__Brief__
From the data below, return the exact lines starting at the line containing "Now the conv's" and ending at the line containing "cycle is closed.", both included, and nothing else.

-- Dataset follows --

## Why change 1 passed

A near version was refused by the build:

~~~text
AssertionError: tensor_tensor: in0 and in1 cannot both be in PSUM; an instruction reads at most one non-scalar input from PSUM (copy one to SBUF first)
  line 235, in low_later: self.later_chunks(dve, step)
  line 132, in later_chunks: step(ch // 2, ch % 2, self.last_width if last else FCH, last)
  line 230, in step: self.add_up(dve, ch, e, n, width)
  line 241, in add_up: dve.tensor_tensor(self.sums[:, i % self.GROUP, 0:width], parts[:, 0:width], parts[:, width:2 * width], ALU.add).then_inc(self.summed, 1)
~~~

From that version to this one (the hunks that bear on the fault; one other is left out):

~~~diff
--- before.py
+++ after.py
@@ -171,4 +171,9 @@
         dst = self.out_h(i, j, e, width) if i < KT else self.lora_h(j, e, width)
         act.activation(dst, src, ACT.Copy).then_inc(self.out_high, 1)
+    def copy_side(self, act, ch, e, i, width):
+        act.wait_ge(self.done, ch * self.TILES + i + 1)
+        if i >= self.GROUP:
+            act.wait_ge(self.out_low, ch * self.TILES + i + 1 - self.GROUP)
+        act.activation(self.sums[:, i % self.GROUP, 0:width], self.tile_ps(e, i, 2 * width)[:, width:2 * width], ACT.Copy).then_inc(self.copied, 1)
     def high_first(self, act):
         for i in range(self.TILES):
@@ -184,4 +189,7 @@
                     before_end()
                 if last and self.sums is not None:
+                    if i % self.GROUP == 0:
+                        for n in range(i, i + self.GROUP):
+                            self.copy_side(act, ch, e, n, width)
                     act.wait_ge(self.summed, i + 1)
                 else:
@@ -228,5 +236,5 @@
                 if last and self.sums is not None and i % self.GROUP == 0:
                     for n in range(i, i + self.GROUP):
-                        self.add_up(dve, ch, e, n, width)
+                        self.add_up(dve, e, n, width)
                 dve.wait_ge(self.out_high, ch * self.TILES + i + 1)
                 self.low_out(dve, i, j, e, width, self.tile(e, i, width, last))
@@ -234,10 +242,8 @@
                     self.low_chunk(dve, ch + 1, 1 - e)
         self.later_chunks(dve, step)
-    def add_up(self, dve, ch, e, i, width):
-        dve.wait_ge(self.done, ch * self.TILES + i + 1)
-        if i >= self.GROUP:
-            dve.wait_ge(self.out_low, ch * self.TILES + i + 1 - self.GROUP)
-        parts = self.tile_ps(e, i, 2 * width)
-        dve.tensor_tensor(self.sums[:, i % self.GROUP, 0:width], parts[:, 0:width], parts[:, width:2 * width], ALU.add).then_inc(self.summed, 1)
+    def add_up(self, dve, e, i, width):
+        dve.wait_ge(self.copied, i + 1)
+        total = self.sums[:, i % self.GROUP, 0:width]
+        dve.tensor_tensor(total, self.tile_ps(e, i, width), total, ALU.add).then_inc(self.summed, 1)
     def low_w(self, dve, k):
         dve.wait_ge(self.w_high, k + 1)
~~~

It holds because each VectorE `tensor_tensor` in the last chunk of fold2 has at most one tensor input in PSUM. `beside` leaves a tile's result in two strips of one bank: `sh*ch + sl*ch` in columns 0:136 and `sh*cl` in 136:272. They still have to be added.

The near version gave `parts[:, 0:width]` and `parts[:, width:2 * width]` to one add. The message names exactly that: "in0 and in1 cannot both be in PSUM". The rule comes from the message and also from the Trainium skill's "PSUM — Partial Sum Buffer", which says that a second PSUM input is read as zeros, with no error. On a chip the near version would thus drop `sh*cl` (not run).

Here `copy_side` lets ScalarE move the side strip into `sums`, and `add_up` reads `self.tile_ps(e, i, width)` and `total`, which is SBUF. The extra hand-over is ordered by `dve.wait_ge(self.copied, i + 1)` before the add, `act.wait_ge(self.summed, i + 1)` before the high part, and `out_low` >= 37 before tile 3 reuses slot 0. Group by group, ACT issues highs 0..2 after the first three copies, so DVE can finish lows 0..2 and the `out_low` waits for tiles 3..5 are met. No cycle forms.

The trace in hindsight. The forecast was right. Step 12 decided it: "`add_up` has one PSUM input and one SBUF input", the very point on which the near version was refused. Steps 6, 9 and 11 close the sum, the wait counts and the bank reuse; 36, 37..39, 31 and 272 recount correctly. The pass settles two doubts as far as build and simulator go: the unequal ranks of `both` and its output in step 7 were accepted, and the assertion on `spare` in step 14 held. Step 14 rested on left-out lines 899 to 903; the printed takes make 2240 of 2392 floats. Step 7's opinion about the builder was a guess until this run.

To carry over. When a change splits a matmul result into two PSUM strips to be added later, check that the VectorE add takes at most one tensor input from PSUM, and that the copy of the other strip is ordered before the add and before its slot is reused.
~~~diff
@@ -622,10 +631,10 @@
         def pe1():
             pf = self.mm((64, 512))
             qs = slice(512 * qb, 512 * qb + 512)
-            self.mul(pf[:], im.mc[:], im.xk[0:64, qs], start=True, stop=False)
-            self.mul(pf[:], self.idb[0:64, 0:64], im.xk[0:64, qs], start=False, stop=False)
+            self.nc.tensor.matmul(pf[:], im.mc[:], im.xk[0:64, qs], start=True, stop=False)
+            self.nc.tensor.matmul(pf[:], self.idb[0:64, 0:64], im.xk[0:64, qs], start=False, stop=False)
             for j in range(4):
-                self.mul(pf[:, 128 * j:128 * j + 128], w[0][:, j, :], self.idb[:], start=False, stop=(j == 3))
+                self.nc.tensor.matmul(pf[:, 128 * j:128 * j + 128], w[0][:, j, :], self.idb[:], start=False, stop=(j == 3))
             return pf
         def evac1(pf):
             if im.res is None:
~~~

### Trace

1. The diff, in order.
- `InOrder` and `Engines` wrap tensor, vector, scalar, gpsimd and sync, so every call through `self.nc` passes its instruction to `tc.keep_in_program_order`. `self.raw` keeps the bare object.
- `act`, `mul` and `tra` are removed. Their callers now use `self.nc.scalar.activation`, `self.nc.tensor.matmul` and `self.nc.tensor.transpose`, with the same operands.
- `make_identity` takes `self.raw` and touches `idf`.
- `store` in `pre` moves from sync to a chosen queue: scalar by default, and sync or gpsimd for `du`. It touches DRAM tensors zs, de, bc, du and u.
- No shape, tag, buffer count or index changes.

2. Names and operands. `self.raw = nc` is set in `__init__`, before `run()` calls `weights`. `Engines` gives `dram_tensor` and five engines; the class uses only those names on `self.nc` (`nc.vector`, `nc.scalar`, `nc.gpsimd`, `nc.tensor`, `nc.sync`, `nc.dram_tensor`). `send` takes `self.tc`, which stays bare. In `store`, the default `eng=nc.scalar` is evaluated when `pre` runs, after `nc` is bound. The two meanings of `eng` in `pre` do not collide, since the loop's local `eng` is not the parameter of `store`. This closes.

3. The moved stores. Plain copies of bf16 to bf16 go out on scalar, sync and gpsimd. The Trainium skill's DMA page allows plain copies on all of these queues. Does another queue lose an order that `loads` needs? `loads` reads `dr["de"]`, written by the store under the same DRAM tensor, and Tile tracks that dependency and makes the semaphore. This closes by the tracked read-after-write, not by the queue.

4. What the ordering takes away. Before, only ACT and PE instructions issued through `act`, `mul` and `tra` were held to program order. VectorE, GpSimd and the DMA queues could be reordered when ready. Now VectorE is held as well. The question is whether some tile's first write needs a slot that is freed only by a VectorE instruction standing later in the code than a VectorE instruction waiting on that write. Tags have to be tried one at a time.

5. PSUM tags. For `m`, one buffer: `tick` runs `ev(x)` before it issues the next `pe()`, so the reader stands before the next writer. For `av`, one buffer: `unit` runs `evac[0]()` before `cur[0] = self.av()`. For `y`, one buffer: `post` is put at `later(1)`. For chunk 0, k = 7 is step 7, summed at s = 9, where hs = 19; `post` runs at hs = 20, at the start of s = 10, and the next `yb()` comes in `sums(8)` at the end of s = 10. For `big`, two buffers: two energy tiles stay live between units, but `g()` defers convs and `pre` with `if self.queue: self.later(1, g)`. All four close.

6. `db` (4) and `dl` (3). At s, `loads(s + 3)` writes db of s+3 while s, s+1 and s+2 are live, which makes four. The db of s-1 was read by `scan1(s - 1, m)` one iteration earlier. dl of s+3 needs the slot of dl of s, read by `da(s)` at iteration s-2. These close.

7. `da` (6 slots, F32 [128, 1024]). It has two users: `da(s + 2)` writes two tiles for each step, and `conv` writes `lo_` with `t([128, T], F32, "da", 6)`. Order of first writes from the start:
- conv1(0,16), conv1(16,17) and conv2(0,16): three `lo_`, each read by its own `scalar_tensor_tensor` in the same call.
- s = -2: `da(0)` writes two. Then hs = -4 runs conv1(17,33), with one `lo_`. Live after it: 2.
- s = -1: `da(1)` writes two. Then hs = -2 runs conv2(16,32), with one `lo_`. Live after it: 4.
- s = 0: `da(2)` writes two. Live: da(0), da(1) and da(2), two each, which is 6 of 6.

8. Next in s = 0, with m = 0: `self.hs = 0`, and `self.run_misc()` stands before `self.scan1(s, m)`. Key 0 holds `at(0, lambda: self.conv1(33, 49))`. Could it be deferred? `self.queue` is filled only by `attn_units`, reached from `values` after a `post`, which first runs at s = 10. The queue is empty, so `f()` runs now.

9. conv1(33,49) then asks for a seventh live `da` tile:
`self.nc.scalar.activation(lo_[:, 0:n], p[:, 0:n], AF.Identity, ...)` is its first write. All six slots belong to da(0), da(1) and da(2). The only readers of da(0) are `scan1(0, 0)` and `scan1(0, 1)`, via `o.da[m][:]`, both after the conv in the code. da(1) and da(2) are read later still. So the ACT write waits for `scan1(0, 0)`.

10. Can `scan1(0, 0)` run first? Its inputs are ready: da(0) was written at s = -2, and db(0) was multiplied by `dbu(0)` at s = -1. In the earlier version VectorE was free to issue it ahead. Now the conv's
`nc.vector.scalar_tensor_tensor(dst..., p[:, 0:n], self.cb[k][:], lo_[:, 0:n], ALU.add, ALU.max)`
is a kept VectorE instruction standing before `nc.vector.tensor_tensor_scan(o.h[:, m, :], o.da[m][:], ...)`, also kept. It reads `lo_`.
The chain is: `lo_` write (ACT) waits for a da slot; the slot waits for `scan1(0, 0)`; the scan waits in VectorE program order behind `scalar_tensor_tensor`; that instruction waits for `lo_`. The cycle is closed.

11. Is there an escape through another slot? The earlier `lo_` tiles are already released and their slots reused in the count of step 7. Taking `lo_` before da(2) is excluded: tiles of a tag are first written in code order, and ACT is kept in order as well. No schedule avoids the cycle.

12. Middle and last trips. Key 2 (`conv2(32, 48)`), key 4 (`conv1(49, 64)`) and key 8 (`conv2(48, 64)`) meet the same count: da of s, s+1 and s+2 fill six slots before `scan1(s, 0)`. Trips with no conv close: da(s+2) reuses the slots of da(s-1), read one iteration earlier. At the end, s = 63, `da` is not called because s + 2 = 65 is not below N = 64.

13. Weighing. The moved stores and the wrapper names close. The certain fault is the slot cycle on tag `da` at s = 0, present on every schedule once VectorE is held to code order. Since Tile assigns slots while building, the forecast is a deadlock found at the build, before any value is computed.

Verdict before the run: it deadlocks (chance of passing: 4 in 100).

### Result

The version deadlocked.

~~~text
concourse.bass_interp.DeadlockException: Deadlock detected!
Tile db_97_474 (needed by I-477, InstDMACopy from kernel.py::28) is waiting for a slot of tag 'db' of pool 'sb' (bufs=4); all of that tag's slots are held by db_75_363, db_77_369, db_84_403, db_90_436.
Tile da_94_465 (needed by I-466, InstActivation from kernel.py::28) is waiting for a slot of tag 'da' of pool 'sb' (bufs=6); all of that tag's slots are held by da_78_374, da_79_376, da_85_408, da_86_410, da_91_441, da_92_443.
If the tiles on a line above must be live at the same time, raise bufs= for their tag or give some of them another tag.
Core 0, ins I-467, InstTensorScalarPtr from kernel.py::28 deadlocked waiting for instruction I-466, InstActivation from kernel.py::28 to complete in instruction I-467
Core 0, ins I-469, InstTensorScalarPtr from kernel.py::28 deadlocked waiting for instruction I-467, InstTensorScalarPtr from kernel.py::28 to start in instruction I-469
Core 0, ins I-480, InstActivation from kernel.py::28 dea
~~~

-- Dataset concluded --

__Answer section__
10. Can `scan1(0, 0)` run first? Its inputs are ready: da(0) was written at s = -2, and db(0) was multiplied by `dbu(0)` at s = -1. In the earlier version VectorE was free to issue it ahead. Now the conv's
`nc.vector.scalar_tensor_tensor(dst..., p[:, 0:n], self.cb[k][:], lo_[:, 0:n], ALU.add, ALU.max)`
is a kept VectorE instruction standing before `nc.vector.tensor_tensor_scan(o.h[:, m, :], o.da[m][:], ...)`, also kept. It reads `lo_`.
The chain is: `lo_` write (ACT) waits for a da slot; the slot waits for `scan1(0, 0)`; the scan waits in VectorE program order behind `scalar_tensor_tensor`; that instruction waits for `lo_`. The cycle is closed.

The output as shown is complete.